Angela Merkel seeks to impose financial transactions tax on EU countries
Germany will seek to impose a financial transactions tax, minimum tax rates and an EU-wide healthcare system on member nations during its upcoming six-month presidency of the bloc.
The revolving presidency of the Council of the European Union allows individual countries to set the EU’s agenda during the six months of their stint.
German chancellor Angela Merkel said today her country’s presidency, which begins in July, will be “clearly dominated by the issue of combating the pandemic and its consequences”.
She said this would include promoting a European health care system for all member states, a financial transaction tax, minimum tax rates and a joint carbon emissions trading scheme for planes and ships.
Several think tanks told City A.M. that the UK was fortunate to have avoided Germany’s policy agenda by leaving the EU in January.
Head of business at the Centre for Policy Studies Nick King said it was “a relief for UK businesses that they won’t apply here”.
Adam Smith Institute head of research Matthew Lesh said: “We have rightly thrown our economy into the ICU to protect lives — the last thing we should do is strangle the patient before they have time to recover.
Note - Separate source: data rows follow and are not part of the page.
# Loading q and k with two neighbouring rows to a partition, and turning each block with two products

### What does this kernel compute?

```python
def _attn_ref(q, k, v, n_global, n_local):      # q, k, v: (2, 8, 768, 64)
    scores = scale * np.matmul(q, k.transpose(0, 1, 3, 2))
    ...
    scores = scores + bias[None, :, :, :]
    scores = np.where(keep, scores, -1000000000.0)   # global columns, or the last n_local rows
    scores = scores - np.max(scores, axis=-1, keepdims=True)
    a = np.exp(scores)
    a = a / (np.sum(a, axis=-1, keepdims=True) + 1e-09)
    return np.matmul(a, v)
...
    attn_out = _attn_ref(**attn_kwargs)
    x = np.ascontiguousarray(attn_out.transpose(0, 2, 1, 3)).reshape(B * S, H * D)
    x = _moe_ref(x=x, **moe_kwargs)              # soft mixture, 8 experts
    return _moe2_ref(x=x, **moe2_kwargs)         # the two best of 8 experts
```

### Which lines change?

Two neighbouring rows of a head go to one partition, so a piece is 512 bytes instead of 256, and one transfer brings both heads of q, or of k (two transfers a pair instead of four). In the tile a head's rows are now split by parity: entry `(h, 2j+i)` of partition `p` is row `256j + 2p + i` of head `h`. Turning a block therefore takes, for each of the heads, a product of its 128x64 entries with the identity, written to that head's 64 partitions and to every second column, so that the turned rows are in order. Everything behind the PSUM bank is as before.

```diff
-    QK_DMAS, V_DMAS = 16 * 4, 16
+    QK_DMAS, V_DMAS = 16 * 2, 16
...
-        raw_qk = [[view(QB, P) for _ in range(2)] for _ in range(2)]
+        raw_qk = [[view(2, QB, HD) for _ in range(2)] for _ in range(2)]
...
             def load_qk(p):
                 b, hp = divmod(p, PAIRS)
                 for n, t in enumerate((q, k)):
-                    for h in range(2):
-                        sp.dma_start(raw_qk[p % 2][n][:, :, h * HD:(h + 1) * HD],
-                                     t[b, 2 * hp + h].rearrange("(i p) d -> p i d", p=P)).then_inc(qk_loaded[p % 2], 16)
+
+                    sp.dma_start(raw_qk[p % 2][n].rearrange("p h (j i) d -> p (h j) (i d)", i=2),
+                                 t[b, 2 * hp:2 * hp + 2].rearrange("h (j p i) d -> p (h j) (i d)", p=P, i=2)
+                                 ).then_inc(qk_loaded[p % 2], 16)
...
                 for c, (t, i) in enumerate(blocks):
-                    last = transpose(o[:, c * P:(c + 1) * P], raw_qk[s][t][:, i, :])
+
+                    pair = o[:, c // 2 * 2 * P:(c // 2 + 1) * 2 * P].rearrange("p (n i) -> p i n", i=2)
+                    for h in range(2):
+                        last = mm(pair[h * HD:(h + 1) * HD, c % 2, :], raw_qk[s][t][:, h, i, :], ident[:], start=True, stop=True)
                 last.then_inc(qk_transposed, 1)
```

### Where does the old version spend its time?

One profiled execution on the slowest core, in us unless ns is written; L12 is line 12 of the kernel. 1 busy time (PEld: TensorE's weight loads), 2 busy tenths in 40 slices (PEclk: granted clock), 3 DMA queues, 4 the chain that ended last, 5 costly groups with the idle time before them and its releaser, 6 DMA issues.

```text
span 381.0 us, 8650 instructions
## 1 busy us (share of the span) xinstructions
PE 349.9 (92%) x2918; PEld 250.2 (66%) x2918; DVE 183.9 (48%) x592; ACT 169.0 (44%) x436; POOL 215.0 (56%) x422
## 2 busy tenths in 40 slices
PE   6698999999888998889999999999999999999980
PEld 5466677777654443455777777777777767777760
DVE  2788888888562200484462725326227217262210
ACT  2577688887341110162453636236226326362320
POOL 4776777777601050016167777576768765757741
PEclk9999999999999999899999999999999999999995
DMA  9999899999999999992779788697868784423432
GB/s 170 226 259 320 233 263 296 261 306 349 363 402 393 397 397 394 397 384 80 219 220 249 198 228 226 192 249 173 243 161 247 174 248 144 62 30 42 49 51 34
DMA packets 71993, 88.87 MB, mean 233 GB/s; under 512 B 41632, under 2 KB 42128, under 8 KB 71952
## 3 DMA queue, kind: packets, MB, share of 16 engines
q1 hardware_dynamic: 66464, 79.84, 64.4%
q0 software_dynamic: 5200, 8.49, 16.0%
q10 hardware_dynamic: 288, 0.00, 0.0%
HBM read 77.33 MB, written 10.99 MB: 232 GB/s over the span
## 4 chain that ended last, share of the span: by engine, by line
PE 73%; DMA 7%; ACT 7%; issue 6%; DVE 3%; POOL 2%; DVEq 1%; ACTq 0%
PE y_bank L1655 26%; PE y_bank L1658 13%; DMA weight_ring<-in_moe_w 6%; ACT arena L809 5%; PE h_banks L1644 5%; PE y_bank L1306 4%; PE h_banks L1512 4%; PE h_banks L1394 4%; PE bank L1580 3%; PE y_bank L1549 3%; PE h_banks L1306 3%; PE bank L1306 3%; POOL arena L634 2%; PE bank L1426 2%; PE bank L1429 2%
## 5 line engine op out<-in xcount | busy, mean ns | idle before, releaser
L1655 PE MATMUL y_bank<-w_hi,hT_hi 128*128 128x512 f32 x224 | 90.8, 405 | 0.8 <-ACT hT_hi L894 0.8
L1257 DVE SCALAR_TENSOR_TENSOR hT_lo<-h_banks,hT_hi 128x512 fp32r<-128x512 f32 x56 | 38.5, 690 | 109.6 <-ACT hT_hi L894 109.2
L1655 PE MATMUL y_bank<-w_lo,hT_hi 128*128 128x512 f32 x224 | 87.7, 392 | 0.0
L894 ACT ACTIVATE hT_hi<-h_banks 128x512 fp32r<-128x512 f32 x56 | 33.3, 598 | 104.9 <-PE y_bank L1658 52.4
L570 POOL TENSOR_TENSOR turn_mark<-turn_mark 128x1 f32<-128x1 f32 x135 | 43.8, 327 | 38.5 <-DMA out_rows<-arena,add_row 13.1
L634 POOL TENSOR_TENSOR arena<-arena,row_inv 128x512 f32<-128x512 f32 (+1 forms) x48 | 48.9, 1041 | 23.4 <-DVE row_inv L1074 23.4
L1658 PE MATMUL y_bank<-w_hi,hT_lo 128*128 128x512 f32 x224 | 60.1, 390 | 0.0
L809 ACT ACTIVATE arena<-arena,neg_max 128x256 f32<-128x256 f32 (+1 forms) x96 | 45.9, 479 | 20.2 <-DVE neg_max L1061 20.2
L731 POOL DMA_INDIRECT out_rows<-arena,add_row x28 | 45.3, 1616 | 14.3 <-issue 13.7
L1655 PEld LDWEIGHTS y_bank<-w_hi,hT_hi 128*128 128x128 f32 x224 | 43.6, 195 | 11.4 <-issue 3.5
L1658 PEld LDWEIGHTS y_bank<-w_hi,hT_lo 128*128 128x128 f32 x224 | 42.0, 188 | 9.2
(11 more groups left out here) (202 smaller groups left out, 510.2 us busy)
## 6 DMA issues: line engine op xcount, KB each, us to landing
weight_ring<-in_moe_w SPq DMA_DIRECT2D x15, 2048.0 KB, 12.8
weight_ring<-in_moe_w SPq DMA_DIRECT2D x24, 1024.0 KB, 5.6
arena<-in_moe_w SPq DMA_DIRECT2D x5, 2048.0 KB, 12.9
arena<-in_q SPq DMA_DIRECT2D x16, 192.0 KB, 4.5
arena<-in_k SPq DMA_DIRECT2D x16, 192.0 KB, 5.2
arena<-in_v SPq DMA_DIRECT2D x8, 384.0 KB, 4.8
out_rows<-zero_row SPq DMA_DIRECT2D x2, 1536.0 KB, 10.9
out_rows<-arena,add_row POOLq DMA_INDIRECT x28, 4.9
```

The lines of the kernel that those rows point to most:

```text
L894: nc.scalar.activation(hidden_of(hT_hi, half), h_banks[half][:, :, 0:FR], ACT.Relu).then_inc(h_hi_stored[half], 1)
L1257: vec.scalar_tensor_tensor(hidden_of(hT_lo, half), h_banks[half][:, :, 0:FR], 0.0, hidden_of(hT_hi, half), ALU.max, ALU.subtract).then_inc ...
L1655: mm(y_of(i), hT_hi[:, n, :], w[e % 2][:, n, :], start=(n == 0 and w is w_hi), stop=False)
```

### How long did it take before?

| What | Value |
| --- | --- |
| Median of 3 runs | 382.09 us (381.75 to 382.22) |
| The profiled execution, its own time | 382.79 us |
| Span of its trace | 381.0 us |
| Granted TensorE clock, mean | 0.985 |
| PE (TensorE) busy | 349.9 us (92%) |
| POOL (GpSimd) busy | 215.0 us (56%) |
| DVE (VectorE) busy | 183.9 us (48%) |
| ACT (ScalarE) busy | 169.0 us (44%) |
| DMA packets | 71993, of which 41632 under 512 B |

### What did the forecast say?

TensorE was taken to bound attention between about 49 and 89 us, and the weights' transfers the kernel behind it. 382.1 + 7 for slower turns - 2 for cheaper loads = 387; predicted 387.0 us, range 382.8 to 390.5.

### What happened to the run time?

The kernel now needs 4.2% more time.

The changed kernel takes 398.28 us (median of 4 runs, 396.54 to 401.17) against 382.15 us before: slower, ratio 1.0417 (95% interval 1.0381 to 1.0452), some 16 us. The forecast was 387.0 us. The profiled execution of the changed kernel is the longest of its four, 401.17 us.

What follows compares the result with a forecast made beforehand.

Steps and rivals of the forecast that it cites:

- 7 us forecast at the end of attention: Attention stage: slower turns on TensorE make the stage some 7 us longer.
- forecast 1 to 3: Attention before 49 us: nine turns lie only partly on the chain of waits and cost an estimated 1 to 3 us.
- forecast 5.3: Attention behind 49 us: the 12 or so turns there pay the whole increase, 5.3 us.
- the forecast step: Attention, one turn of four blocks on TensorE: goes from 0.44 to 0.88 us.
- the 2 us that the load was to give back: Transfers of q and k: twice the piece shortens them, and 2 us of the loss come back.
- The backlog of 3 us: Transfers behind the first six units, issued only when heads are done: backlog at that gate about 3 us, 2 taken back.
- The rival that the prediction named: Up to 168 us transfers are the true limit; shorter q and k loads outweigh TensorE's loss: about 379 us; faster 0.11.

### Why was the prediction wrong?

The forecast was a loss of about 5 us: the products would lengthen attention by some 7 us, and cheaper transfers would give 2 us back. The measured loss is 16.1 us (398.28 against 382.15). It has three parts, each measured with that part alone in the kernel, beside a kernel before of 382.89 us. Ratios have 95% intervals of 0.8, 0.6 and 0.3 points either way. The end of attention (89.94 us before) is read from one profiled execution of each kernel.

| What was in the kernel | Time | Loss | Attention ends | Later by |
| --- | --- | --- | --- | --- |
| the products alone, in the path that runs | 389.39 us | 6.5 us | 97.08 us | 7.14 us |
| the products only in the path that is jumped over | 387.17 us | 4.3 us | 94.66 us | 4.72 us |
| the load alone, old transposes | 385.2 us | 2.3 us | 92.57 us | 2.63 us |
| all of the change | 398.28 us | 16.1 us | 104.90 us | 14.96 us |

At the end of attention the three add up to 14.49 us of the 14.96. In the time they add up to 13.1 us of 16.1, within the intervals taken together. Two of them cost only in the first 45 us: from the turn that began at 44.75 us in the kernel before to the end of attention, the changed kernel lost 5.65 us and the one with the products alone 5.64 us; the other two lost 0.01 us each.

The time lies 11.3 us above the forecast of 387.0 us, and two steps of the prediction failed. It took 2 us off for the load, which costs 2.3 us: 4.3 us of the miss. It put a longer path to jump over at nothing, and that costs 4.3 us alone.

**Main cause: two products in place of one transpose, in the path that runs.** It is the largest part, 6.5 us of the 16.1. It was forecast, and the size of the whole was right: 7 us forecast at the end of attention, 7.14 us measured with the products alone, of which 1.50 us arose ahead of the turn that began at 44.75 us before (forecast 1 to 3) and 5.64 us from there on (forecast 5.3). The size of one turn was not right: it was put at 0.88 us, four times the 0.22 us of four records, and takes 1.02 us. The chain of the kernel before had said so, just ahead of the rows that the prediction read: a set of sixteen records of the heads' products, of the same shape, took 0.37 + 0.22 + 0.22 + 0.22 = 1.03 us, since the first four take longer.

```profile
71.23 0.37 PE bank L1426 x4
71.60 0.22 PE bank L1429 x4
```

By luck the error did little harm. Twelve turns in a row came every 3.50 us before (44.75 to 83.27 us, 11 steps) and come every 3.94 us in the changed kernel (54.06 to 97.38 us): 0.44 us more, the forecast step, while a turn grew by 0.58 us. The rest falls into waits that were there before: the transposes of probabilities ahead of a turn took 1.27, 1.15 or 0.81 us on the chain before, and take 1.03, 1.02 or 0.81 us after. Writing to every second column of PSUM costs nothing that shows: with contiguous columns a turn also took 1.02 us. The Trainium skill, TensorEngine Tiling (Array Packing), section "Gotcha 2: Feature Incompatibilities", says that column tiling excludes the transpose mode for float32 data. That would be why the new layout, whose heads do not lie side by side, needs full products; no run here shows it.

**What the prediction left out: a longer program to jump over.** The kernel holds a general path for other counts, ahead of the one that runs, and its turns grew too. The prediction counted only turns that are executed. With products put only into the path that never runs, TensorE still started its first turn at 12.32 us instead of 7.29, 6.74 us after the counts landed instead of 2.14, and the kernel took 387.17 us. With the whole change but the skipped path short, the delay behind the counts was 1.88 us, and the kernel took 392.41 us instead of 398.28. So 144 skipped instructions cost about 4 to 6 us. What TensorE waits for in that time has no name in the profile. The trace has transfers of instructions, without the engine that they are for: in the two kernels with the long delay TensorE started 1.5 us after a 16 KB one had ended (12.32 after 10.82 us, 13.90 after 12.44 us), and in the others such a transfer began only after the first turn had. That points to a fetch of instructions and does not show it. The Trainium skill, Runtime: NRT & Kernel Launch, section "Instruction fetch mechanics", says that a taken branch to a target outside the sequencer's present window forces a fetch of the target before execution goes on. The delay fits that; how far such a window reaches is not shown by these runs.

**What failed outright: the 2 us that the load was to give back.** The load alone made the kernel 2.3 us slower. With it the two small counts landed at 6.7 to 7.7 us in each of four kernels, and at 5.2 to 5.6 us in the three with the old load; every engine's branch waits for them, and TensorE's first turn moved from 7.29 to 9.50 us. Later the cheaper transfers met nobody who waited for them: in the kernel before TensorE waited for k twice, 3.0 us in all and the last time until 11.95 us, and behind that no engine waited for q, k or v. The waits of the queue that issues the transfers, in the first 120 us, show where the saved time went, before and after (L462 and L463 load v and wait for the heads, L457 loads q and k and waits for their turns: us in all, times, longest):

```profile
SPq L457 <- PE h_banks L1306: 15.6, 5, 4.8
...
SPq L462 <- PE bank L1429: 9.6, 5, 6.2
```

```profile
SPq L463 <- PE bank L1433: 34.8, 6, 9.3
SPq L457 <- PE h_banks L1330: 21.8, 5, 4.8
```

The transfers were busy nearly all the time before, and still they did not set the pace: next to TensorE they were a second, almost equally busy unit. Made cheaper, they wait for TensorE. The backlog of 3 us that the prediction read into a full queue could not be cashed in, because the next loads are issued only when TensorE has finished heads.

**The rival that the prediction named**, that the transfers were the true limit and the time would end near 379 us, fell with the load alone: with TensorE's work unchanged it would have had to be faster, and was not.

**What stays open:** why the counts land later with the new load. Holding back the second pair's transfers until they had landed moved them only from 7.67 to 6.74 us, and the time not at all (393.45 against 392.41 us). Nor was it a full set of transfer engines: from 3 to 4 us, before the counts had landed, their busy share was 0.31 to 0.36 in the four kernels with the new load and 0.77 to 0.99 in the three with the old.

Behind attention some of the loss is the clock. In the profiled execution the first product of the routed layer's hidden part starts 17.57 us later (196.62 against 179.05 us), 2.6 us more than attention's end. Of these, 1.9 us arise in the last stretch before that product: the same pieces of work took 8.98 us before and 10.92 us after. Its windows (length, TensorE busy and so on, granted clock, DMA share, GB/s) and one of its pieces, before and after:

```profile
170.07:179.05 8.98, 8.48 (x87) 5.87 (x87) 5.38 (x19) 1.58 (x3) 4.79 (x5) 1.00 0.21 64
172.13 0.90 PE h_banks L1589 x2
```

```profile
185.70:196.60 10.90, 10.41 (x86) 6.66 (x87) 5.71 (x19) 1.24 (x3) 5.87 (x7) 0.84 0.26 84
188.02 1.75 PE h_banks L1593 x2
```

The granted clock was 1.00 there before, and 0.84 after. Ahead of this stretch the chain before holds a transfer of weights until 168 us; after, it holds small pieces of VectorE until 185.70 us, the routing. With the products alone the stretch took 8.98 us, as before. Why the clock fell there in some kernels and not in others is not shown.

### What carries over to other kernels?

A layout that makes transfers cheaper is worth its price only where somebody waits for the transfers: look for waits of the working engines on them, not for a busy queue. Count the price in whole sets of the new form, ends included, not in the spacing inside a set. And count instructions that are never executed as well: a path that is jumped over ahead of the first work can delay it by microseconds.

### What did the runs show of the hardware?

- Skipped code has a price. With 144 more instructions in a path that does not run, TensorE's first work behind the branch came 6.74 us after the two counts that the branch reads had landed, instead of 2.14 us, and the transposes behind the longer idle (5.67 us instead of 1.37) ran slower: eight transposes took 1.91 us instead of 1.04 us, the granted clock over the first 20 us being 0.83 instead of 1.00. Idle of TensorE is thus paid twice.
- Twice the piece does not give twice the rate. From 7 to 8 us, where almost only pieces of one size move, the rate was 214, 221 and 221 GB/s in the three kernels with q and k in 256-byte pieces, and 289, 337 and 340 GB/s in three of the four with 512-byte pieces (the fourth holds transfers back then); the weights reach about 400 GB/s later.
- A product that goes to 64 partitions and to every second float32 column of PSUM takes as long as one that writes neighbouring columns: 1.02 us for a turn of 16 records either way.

“These proposals would actively discourage everything we now need – a thriving economy in which companies employ and transact.
“A financial transaction tax that undermines the business activity we now need would be disastrous.”
Victoria Hewson, head of regulatory affairs at the Institute for Economic Affairs, said the proposals underline the importance for the UK to have “regulatory autonomy” from the EU.
“A financial transaction tax has been on the EU agenda for a while,” she said.
“Without the tax applying to transactions in the City of London it is unclear how much revenue such a tax would raise in the EU, especially if it encourages more business to move out of the EU, which would clearly be seriously counterproductive to any post-coronavirus recovery.”